On March 19, Foreign Policy at Brookings hosted a joint event with the Brookings-Robert Bosch Foundation Trans-Atlantic Initiative and the Bridging the Gap New Voices in National Security Initiative.
The event opened with a keynote conversation between Rep. Andy Kim (D-N.J.) and Brookings Robert Bosch Senior Visiting Fellow and Bridging the Gap Senior Advisor James Goldgeier. Goldgeier began by highlighting that Kim had been one of several national security professionals elected to the U.S. House of Representatives in 2018.
As the United States begins to reengage abroad, allies and partners are concerned about American reliability. What, Goldgeier asked, is Congress’s role in securing international relationships and preventing future U.S. administrations from retreating? Kim responded that the United States must begin by seeking to better understand the motivations of its partners and allies. From the House, he said he works to build trust and mutual understanding with partners by communicating laterally with legislators around the world.
The congressman identified three categories of congressional foreign policy responsibility: 1) structural, meaning working with agencies on organizational issues, such as diversity initiatives and budget allocation; 2) immediate, involving decisions that require congressional authorization, like drone strikes; and 3) systemic or strategic, in terms of creating a long-term U.S. foreign policy vision.
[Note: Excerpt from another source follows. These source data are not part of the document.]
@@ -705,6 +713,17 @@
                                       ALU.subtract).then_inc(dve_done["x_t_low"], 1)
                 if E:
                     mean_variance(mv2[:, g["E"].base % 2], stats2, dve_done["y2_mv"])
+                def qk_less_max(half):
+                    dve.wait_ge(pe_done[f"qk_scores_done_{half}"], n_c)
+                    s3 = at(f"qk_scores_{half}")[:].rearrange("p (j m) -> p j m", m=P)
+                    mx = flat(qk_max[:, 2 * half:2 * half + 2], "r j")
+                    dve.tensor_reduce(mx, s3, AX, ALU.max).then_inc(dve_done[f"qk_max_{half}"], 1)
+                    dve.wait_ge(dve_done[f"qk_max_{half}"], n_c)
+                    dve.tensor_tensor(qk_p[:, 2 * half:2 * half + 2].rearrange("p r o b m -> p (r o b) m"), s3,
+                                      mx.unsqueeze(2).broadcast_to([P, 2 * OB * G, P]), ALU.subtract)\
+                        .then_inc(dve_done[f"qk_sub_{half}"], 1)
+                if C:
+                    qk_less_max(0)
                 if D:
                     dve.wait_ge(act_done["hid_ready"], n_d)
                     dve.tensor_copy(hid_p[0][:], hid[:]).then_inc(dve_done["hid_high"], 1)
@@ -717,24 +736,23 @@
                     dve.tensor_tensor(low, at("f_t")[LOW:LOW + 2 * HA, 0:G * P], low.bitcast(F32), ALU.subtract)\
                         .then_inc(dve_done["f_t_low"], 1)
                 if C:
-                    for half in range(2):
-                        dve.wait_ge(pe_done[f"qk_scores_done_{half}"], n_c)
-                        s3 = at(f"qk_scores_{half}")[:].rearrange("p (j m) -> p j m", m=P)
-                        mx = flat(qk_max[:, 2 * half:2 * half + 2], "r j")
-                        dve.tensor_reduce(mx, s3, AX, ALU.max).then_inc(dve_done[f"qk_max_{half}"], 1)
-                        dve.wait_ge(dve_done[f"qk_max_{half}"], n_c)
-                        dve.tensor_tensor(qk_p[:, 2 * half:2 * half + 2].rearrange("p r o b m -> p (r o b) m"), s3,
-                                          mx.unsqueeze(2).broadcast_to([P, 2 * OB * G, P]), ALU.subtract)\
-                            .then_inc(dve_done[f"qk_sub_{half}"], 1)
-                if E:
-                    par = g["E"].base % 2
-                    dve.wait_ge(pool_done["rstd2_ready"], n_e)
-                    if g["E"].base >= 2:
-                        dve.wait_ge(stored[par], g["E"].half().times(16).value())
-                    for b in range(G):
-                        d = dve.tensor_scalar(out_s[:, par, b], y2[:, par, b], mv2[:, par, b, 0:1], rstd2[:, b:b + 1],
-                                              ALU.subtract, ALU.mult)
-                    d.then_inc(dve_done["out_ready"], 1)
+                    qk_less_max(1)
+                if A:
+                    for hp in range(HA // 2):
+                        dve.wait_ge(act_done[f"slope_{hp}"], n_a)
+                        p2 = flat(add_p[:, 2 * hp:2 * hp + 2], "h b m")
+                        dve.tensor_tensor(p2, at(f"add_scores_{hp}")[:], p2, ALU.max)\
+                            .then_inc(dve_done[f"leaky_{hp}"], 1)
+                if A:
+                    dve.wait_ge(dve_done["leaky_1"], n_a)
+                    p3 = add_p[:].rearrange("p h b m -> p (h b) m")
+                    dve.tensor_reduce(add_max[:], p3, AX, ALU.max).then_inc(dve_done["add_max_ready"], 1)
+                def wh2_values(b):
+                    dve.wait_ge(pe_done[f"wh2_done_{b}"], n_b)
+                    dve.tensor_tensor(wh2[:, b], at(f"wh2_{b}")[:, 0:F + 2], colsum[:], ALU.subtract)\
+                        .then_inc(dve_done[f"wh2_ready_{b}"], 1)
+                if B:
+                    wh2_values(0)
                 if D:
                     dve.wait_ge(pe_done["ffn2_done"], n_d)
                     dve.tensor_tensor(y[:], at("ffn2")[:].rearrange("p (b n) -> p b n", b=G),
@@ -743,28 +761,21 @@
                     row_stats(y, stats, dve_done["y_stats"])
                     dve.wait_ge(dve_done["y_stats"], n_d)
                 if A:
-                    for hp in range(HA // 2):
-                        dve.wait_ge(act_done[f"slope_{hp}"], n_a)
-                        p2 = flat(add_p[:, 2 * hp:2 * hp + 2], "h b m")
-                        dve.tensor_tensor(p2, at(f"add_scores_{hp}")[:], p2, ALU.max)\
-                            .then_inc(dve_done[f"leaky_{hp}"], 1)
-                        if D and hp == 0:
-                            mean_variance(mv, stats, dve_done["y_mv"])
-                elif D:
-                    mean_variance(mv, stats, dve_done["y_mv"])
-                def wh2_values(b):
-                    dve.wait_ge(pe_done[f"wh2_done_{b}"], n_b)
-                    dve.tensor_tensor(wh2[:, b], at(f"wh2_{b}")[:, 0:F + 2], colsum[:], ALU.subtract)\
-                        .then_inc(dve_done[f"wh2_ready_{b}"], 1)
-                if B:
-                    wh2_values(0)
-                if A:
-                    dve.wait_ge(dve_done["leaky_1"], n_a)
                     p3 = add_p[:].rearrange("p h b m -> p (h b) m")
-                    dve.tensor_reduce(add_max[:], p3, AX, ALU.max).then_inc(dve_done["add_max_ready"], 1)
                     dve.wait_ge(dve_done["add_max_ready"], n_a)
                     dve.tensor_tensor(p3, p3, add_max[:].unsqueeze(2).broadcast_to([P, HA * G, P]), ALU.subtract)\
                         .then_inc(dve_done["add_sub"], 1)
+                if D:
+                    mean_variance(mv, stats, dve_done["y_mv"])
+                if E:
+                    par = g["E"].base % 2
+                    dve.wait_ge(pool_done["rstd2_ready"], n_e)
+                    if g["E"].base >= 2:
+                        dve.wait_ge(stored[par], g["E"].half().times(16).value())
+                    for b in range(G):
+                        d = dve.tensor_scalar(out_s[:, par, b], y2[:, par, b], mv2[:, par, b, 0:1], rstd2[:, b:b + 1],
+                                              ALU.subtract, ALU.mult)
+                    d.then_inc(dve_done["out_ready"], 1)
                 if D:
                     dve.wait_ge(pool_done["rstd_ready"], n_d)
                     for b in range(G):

Kim said Congress is currently too focused on “immediate” decisions; he hopes it can “think forward” to work on strategic issues. He explained that members are well-placed to convey U.S. foreign policy to their communities, and by explaining how and why the U.S. engages with global partners, they can prevent xenophobic narratives from taking root.
An expert panel discussion moderated by Senior Fellow Tanvi Madan followed. Madan asked the panelists to reflect on the Biden administration’s approach to alliances. Victor Cha, senior vice president and Korea chair at the Center for Strategic and International Studies, described Biden’s current Asia strategy as a “one-two punch”: first, meeting with allies; second, addressing key problems in the region. From a European perspective, Alexandra de Hoop Scheffer, director of research for trans-Atlantic security at the German Marshall Fund of the United States, stated that Biden has shown the United States is ready to consult with allies again.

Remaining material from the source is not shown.